Телепаться по серпантину аки г… голавль в проруби, пользуясь услугами местных бомбил мне не улыбалось. Тащиться ЛАЗе или «Икарусе» по горам — тоже. Крутые подъемы и спуски, извилистые участки пути, лихой нрав джигитов-водителей и выходящие на трассу флегматичные коровы, буйволы, козы, собаки и снежные люди (но это не точно) не добавляли привлекательности автомобильному транспорту.

— Смотри: электричка до Анакопии — через два часа, — указала Тася на табло. — Устанем ждать! Давай автобусом?

— А дети…

— Что — дети? — южный ветер трепал ее распущенные волосы, девушка улыбалась.

— Не укачает? Горы, серпантин…

— Этих-то? — подняла бровь Таисия.

«Эти», отбросив растерянность и сомнения, уже залезли на ближайшую магнолию, пытаясь достать одного из местных котиков, который из-под полуприкрытых век смотрел на двух дикарок, подкрадывающихся к нему по толстой ветке, помогая одна одной.

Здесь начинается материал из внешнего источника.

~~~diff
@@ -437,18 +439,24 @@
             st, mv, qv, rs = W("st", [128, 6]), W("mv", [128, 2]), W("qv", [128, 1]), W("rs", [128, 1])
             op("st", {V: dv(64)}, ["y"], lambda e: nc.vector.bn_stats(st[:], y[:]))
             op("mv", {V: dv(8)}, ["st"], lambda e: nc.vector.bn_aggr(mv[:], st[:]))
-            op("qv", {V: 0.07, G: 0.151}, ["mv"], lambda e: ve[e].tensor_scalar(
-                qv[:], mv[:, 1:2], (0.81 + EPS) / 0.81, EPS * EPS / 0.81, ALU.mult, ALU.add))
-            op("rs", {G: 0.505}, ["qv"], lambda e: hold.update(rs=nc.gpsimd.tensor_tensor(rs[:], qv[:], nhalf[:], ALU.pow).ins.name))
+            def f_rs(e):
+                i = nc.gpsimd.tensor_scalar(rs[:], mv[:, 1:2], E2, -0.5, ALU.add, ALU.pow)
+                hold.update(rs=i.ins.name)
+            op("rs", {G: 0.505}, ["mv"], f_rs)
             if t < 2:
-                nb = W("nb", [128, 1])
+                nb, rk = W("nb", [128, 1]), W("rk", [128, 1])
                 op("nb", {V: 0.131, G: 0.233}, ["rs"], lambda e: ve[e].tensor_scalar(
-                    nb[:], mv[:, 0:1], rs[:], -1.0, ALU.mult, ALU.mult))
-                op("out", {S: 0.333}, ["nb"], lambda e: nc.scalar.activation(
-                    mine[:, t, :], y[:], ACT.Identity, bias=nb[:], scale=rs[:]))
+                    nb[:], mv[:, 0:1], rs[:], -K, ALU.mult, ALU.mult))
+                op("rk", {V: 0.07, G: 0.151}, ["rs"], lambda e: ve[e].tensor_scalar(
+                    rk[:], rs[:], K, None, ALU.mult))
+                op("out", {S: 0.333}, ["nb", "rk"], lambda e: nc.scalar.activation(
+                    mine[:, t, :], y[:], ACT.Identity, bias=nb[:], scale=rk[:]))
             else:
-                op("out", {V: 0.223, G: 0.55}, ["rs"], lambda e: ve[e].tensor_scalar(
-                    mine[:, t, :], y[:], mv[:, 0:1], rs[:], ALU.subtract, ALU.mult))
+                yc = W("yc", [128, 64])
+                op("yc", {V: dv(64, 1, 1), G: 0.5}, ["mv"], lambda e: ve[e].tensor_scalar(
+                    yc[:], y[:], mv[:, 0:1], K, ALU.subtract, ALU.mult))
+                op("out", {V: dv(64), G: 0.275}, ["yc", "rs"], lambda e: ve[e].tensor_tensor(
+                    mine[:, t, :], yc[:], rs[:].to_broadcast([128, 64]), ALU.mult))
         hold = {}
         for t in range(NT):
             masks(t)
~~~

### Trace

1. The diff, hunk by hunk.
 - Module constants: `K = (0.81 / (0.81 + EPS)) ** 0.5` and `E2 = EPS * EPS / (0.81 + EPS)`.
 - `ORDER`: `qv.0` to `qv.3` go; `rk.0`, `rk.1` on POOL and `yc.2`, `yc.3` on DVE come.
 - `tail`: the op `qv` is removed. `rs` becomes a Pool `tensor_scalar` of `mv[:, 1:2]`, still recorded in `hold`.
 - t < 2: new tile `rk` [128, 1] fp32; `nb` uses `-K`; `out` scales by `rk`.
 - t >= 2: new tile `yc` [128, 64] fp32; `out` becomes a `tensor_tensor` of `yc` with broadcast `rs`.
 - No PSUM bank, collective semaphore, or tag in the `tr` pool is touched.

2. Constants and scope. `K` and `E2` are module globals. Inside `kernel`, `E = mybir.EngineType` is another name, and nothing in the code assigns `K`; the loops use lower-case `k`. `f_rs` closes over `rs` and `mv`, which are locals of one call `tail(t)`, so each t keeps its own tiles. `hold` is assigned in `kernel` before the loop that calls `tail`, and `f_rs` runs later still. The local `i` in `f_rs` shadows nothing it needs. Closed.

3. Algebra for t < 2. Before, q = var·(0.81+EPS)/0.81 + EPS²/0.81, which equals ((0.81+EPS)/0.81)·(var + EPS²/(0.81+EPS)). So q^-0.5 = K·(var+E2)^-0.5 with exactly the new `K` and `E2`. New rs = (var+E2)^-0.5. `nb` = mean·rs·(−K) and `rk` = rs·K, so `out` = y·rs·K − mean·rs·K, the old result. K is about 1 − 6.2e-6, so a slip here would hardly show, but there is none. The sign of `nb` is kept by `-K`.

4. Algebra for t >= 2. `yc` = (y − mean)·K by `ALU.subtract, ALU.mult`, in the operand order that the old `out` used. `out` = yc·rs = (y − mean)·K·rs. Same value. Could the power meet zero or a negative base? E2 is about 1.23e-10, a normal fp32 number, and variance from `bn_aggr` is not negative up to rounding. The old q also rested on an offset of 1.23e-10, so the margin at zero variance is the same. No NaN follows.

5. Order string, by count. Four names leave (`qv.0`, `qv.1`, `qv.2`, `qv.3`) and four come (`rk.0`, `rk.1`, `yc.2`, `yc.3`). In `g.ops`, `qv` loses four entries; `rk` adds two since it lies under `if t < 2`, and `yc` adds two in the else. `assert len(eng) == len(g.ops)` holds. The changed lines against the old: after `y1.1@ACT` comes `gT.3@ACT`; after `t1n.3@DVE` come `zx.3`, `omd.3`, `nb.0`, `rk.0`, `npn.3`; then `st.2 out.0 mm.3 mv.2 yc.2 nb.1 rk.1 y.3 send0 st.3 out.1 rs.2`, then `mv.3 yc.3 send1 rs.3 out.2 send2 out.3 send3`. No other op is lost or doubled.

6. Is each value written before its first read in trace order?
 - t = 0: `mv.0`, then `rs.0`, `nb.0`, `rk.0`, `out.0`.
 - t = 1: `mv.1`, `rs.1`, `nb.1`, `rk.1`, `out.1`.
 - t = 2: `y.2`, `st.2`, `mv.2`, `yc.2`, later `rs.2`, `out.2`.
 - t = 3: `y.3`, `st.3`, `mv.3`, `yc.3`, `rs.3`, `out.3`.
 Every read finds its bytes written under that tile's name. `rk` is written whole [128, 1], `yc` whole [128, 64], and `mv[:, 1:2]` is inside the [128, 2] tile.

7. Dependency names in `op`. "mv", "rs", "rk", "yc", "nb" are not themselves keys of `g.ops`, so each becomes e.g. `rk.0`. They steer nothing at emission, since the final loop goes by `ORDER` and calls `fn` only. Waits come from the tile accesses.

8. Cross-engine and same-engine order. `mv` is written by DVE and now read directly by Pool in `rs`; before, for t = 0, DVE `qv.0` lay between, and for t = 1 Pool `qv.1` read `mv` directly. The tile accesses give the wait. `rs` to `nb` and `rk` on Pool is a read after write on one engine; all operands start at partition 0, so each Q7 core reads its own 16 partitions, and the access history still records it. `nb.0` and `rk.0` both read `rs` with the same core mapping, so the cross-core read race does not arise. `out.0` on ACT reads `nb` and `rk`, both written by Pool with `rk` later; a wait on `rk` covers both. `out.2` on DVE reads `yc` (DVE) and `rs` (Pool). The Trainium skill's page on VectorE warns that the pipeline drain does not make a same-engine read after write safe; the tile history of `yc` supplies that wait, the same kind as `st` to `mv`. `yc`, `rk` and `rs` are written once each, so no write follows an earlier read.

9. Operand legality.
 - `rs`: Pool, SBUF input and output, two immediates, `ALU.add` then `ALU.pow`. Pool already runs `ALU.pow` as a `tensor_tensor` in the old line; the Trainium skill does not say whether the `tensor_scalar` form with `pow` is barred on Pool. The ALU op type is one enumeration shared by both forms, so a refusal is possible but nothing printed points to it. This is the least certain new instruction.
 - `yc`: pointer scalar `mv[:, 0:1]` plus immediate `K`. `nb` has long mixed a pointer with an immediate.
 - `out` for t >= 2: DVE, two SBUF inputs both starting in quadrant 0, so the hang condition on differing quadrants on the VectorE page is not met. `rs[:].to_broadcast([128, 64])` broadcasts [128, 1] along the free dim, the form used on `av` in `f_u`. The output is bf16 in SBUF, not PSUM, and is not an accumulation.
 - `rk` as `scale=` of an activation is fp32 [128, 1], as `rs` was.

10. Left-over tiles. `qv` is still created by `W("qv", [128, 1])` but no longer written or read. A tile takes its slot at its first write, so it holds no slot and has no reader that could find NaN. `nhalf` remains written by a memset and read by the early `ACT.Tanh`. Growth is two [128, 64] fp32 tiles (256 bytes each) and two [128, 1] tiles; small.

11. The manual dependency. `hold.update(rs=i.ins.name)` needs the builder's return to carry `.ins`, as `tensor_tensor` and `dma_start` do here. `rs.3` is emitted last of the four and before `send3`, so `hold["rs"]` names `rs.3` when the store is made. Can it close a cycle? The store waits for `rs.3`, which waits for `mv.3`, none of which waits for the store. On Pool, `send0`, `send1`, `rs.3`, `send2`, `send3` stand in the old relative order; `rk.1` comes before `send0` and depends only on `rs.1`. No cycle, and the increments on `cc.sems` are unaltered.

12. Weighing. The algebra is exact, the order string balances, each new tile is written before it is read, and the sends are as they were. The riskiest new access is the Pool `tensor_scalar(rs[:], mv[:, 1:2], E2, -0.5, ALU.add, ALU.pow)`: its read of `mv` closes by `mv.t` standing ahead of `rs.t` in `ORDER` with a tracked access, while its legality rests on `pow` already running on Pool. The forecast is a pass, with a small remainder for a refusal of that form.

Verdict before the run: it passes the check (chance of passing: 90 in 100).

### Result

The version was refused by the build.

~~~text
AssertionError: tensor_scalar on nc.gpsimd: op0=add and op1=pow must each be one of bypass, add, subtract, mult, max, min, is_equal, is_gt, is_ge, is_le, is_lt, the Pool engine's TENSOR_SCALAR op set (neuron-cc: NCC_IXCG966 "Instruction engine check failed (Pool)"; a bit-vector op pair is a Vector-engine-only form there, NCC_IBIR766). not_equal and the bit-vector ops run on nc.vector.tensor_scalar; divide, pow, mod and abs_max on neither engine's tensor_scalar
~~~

Вдруг за моей спиной послышался топот ног, шумное дыхание и молодой мужской голос:

— Постойте! Постойте!

Я вроде как и не шел никуда, но уверенность, что обращаются ко мне, была всеобъемлющей. А потому — развернулся на каблуках и воззрился на того самого красавца в джинсах и кожанке. Оказавшись со мной лицом к лицу, он малость оторопел, а потом собрался с мыслями:

— Вы мне жизнь спасли! — сказал он. — Этот гад у меня портмоне вытащил, а там… В общем — не сносить бы мне головы, открутили бы как есть и сказали бы что так и было… Я вам по гроб жизни обязан! Вас как зовут?

— Герман, — если честно, к подобным красавчикам — показушно-маскулинным, с роскошной шевелюрой и чертами лица настоящего мачо, у меня всегда имелось некое предубеждение.

Наверное, это была зависть? Или — классовая ненависть?

— Герман? Очень приятно, — он ухватил мою руку и принялся ее энергично трясти. — А меня Эрнест зовут! Слушайте, а вы куда едете?

— В Анакопию, — зачем-то ответил я правду. — В санаторий.

— «Самшитовая роща» или «Белая Русь»? Обычно ваши или туда или сюда…

— «Белая Русь», — он начинал меня порядком напрягать своими вопросами.

— И мне туда! За мной машина приедет, давайте вместе, Герман, а? Очень хочется вас отблагодарить…

— Мы, — я обвел широким жестом девчонок. — Вместе.

Тася как раз отвлеклась на дочек, снимая их с дерева, и этот Эрнест задержался на ее фигуре таким оценивающим взглядом, что мне захотелось ему от души врезать в ухо. Или по бейцам.

— О-о-о-о, ну я понял, Герман! — его улыбка стала масленой. — Наш человек! Как вы однако, быстро сориентировались! Уже в поезде успели… Ну, не прощаюсь тогда — там увидимся, я вас найду, так и знайте — и тогда не отвертитесь!

Очень панибратски хлопнув меня по плечу, Эрнест пружинящей походкой пошел к стоянке, где его ждала… Черная «Волга», конечно! Водитель — полный кавказец с золотым зубом — расцеловал этого субъекта в обе щеки и усадил на переднее сидение.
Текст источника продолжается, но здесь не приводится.